The source of the bacterial contamination of the platelets isn’t clear. An analysis by the Centers for Disease Control and Prevention found that the bacteria were closely related, and the contamination might be from a common source. An investigation is underway.
Sepsis, a medical emergency, occurs when an existing infection triggers an extreme response and chain reaction throughout the body, possibly leading to tissue damage, organ failure and death.
‘Our blood supply is very safe’
The contaminants found in the platelet transfusions that caused sepsis were Acinetobacter calcoaceticus-baumannii complex (ACBC) and Staphylococcus saprophyticus, both typical causes of health care-associated infections, the CDC reported. Taking samples from each patient, the CDC analyzed the bacterial DNA and discovered close relationships, which suggest a common source of contamination.
All of the collection sets used with the apheresis machines came from the same manufacturer, while two of three sets were traced to the same lot, the CDC reported without disclosing the name of the manufacturer. The investigation has not identified the contamination source.
Adalja, who was not involved in the CDC investigation, explained that “blood products are a good medium for infectious diseases” because they are added to a patient’s bloodstream.

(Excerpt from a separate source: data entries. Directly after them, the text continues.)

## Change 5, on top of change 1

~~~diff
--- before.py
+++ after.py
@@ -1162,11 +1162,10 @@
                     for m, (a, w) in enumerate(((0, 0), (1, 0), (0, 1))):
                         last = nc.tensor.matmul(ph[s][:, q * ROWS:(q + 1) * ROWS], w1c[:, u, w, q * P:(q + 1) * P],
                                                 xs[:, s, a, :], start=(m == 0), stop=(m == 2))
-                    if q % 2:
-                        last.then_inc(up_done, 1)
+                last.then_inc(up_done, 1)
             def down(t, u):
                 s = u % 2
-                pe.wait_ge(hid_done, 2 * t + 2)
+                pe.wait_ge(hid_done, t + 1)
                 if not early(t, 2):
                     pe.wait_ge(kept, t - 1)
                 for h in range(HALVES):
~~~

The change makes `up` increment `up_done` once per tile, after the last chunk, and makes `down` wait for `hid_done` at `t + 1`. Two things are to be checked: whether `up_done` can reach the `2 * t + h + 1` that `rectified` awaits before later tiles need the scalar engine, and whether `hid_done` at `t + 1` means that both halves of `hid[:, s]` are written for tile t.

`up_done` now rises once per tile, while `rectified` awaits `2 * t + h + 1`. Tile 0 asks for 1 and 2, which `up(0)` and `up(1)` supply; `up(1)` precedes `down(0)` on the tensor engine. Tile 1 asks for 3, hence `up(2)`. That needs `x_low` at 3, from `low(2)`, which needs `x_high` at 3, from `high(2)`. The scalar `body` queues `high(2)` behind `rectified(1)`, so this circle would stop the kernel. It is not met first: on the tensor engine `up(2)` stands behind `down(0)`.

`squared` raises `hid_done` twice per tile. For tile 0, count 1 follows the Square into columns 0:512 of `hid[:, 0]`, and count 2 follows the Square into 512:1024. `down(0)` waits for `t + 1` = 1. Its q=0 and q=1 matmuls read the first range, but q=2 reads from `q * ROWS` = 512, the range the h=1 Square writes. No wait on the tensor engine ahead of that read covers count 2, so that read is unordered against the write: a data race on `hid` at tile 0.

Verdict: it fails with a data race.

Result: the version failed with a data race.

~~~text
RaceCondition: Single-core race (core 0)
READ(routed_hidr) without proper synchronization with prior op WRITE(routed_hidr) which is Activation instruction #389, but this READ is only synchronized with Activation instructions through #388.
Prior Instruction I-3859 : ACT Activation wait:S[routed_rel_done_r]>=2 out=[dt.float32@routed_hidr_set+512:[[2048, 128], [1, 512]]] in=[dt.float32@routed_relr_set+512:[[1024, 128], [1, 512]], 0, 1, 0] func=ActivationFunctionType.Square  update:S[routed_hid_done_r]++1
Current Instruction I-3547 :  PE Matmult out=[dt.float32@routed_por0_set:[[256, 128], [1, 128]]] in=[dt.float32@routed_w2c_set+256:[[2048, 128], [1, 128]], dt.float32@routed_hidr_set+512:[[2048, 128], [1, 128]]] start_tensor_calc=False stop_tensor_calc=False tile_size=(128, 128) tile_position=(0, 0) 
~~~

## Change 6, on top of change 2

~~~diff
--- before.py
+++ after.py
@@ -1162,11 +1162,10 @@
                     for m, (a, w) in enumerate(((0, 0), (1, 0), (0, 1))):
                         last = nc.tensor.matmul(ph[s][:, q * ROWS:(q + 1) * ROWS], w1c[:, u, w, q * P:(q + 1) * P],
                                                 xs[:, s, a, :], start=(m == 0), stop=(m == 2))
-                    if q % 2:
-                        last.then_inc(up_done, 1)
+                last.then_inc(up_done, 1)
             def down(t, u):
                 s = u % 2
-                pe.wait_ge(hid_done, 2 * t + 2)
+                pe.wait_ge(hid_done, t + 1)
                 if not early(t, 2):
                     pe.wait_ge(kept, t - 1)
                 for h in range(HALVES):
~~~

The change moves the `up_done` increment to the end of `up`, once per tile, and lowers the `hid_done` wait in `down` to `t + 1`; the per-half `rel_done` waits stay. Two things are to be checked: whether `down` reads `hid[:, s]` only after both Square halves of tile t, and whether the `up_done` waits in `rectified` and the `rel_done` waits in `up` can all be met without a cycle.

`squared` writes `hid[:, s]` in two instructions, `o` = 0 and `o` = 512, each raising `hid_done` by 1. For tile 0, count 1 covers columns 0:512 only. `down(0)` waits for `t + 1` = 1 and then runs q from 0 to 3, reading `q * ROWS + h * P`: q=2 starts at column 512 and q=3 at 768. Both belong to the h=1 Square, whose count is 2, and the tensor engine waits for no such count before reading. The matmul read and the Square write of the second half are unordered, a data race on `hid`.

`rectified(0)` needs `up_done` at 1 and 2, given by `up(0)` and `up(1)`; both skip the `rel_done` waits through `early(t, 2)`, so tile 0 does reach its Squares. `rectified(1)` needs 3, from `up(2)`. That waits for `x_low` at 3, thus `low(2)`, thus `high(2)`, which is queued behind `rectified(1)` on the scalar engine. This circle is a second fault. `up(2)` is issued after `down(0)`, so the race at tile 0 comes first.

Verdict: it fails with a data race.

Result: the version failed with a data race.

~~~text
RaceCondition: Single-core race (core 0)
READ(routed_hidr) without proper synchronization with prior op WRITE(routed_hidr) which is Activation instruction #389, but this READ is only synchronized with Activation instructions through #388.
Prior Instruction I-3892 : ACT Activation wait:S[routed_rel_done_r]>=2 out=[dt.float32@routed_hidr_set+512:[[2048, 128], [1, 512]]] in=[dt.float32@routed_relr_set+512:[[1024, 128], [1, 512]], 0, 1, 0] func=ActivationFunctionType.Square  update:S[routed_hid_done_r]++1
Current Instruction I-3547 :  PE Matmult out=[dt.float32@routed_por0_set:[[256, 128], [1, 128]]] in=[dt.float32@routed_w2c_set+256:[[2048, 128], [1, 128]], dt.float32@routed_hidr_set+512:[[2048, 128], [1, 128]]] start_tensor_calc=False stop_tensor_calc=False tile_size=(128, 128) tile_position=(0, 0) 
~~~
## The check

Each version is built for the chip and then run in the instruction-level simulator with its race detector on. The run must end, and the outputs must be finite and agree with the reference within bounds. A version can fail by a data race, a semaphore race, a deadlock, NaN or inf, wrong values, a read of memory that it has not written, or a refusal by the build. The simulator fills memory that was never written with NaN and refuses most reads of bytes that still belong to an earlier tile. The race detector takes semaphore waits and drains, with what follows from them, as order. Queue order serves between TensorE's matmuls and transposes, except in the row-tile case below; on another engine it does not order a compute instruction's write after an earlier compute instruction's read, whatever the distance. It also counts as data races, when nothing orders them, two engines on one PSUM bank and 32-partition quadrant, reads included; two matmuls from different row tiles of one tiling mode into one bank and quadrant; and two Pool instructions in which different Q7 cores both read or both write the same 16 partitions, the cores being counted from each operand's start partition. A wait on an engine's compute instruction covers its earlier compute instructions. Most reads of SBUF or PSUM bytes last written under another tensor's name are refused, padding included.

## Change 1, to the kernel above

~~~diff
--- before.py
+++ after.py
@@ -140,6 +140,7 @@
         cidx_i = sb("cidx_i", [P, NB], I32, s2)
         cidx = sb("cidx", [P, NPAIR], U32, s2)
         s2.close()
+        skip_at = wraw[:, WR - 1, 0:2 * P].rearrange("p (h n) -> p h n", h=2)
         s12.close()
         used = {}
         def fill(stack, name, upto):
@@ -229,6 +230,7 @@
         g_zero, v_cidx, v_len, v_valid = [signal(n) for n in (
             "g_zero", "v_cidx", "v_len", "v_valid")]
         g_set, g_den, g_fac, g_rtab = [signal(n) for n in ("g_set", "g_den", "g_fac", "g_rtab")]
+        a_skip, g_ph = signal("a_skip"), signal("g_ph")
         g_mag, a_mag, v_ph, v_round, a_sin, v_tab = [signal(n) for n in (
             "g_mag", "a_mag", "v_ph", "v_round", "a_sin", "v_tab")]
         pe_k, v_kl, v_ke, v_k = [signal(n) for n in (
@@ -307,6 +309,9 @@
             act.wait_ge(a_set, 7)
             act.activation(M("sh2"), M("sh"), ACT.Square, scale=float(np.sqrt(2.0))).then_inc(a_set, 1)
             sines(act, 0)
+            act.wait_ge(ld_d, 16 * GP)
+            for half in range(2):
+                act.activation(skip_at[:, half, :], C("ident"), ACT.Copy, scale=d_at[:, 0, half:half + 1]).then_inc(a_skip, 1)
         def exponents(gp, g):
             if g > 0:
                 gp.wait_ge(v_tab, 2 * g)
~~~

And platelets are the most likely blood product to cause an infection; they are stored at room temperature, allowing any potential contaminating pathogens to proliferate.
“There is always going to be a risk of infection with blood products,” Adalja said. Still, patients going into a hospital should know that the risk is “the lowest it has been historically. Modern technologies and modern screening procedures have gone a long way to minimizing those risks,” he said. “When the investigation is complete, corrective steps will be put into place.”
Four cases of sepsis
The California patient, a male with acute lymphoblastic leukemia, began shivering within minutes of completing a platelet transfusion. Two hours later, he was running a fever and had low blood pressure. He recovered fully after being transferred to the intensive care unit for management of septic shock. A culture of what remained in the platelet bag grew both ACBC and Staph. The contamination was traced to a single donation collected five days earlier in California.

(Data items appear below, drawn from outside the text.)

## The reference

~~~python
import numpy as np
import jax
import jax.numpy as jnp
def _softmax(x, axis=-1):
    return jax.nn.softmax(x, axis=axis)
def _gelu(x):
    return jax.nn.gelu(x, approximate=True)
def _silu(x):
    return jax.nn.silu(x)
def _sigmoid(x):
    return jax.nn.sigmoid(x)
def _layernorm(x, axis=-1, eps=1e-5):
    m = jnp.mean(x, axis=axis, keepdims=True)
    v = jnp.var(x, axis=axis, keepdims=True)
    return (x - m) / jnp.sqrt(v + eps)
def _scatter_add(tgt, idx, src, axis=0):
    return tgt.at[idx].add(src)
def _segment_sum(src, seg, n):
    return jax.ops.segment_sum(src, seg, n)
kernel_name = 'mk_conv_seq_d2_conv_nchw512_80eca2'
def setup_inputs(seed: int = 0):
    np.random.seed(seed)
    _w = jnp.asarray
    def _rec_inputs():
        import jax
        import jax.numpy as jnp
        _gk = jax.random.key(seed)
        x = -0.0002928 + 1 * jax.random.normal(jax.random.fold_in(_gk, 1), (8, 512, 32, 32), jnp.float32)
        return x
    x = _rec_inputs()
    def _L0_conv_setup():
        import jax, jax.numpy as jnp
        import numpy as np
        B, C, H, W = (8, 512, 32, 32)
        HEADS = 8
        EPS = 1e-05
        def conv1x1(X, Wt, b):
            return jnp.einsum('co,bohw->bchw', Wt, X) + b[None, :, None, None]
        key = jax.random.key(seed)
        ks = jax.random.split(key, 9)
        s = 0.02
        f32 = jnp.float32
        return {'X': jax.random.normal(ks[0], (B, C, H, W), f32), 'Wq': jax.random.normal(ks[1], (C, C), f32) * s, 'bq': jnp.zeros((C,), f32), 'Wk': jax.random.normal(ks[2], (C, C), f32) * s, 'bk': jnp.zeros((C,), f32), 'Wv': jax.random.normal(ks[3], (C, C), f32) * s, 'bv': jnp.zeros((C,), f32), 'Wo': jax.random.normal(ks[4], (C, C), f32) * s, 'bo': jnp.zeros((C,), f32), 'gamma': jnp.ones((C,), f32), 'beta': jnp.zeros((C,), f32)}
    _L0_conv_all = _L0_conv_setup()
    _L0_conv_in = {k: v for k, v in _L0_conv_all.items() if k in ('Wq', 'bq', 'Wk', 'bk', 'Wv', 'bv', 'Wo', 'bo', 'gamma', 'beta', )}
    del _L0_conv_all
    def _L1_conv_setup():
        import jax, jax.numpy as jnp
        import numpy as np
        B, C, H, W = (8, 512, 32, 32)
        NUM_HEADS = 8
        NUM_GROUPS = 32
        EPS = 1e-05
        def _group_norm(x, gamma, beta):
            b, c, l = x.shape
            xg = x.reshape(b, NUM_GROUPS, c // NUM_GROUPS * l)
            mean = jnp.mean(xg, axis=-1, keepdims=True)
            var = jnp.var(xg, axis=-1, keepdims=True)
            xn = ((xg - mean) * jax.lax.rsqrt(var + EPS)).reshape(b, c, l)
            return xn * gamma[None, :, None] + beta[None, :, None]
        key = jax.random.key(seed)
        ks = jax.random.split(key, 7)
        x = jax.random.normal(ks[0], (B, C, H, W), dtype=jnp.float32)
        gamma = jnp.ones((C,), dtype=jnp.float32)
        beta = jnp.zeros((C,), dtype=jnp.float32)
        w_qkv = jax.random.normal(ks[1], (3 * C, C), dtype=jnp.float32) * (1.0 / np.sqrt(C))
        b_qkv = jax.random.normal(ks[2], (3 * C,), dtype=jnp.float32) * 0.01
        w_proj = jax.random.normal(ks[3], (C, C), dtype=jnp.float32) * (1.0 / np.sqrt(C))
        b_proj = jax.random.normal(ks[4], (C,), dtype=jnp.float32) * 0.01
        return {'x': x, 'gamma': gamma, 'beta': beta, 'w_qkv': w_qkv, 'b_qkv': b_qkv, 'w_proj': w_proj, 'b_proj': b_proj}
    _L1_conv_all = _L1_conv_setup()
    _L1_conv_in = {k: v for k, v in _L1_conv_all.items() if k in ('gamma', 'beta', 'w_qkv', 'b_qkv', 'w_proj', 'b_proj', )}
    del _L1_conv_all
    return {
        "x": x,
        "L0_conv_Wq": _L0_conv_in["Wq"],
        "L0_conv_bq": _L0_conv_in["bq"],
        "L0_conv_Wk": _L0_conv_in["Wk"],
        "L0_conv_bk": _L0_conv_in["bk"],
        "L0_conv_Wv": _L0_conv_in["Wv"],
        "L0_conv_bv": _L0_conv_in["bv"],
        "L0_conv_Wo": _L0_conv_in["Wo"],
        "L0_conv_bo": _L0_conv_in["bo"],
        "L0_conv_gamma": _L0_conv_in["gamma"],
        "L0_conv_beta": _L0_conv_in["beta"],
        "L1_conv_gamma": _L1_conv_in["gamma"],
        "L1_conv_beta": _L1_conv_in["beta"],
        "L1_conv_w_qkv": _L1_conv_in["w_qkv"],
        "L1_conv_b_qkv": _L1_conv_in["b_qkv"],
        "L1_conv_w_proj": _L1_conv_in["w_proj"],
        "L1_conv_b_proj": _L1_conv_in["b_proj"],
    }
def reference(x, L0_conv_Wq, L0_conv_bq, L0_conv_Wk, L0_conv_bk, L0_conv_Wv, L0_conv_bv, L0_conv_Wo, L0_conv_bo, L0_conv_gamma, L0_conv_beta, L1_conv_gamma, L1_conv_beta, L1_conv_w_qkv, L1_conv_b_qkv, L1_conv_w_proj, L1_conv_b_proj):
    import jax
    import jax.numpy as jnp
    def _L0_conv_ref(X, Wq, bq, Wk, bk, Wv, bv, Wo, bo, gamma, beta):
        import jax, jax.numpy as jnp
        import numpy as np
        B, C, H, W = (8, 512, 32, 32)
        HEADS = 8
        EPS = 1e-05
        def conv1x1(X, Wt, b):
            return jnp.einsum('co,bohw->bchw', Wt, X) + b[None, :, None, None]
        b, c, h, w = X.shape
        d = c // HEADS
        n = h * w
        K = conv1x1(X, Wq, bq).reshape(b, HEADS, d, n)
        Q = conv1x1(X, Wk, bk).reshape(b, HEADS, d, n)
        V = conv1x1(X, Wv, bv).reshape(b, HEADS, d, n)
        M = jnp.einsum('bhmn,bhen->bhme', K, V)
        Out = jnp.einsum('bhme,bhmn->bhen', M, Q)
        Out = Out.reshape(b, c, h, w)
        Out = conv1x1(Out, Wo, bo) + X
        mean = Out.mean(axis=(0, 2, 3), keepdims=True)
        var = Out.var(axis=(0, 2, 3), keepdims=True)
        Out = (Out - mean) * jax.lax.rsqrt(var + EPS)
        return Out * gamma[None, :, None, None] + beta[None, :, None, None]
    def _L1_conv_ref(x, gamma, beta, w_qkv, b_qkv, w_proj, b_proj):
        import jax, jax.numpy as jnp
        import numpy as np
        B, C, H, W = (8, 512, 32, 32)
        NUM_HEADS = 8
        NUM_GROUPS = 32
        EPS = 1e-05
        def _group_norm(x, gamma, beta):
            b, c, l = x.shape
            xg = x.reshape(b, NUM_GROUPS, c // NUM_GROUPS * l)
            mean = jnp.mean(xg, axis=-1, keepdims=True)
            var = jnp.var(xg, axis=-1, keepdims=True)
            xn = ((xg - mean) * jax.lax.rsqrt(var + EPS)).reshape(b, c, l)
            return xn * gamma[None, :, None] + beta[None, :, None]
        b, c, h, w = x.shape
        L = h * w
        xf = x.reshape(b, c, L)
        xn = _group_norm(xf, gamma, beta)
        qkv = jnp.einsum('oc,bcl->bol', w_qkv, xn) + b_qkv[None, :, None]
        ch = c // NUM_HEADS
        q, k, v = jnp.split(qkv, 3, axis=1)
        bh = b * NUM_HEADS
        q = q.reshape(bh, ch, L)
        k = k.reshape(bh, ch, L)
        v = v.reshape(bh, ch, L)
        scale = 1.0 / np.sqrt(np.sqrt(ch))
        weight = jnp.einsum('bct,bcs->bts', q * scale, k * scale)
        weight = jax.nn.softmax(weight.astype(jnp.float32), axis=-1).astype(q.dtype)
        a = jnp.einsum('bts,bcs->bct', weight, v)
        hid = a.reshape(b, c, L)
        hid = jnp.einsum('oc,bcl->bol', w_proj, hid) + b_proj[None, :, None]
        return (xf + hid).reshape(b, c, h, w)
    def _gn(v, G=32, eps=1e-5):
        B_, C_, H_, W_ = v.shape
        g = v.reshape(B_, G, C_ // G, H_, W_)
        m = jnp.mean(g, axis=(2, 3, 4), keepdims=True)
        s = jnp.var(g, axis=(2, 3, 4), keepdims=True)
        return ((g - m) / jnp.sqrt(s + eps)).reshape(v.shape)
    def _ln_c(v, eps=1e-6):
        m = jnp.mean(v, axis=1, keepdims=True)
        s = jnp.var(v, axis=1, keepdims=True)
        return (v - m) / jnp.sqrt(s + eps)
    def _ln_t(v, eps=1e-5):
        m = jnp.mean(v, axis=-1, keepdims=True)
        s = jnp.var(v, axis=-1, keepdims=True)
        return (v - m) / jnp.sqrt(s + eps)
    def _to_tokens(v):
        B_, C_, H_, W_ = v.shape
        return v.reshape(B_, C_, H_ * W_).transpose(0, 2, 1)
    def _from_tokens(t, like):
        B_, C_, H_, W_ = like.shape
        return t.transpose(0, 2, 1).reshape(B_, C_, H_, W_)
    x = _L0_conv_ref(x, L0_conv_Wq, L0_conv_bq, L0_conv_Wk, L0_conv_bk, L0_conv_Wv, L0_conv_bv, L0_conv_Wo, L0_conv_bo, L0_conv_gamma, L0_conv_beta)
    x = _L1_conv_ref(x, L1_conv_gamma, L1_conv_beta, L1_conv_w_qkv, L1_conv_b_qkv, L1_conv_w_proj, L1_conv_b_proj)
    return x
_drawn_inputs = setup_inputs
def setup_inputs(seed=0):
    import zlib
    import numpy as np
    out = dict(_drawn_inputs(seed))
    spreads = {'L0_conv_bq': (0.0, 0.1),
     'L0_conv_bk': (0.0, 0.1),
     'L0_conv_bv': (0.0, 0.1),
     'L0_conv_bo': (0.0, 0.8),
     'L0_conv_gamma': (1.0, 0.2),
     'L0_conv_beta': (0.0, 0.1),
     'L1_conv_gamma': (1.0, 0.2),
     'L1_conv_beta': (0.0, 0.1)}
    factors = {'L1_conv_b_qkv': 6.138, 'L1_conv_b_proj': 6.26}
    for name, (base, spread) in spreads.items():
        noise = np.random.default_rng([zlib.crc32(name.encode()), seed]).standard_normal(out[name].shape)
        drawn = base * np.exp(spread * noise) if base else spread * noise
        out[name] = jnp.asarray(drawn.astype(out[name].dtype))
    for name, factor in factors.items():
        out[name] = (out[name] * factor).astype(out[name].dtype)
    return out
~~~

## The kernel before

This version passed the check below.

The Utah patient, a male with cirrhosis who required a platelet transfusion before a procedure, complained of chills an hour after his transfusion began. Two hours later, he was feverish, his blood pressure low and his breathing quick. Two days later, he had died of septic shock. Samples obtained from platelet agitators at the manufacturing facility and the hospital yielded ACBC isolates. The platelets had been collected in Utah.

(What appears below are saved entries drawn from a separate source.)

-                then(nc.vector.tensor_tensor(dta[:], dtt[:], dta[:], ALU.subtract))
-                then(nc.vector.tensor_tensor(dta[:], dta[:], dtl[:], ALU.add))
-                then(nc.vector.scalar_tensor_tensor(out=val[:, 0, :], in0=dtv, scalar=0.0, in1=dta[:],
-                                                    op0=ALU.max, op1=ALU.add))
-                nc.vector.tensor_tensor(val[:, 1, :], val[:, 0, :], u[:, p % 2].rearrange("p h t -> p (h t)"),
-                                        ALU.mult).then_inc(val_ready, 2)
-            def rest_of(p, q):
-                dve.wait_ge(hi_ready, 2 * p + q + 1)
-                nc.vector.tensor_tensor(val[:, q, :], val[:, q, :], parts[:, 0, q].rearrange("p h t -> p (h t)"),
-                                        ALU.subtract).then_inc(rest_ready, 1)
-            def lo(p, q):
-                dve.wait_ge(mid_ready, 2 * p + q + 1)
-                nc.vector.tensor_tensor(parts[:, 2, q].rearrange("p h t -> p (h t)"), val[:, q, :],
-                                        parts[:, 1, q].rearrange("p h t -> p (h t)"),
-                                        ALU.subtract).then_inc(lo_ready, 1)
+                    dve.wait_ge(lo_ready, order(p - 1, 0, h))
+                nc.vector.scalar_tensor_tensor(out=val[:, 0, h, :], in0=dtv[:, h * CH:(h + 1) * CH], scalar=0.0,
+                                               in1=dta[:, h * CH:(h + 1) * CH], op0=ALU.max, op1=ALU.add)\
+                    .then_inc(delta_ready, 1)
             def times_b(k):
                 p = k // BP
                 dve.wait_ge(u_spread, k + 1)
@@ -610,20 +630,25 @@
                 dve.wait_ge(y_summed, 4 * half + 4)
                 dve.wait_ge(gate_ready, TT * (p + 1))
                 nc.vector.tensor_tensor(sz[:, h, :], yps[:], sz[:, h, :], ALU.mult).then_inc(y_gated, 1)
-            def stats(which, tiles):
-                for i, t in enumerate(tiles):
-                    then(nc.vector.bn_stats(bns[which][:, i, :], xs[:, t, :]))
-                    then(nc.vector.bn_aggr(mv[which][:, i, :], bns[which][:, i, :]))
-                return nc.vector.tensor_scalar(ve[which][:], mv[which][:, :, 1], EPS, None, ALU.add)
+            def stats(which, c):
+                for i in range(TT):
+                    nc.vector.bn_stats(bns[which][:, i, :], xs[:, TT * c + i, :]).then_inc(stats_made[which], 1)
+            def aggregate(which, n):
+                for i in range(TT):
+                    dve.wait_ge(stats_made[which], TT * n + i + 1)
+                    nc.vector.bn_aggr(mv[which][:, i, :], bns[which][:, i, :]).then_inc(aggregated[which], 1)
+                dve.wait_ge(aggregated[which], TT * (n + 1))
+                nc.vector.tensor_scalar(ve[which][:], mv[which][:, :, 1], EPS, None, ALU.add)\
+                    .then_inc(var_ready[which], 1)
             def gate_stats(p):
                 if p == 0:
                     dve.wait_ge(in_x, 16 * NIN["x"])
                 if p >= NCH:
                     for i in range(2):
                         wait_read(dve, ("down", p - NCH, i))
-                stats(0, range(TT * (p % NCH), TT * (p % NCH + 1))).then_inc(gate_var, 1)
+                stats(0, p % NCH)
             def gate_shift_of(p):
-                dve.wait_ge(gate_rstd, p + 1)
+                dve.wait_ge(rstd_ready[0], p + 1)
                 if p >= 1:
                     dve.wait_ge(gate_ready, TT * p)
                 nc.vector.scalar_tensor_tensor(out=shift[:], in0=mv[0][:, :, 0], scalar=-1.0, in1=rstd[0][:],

The Connecticut patients, two males with acute myeloid leukemia, each received a platelet unit made from the same apheresis donation, collected in Massachusetts. Within two hours of transfusion, both patients became feverish, and their blood pressure dropped. Both recovered after being transferred to intensive care. ACBC and Staph were isolated from the remaining platelets in both bags.
Health care providers should monitor patients for sepsis when transfusing platelets, the CDC advised. Recognizing an unusual patient reaction and reporting it to the platelet supplier and blood supply system administrators is crucial to prevent sepsis associated with contaminated platelets.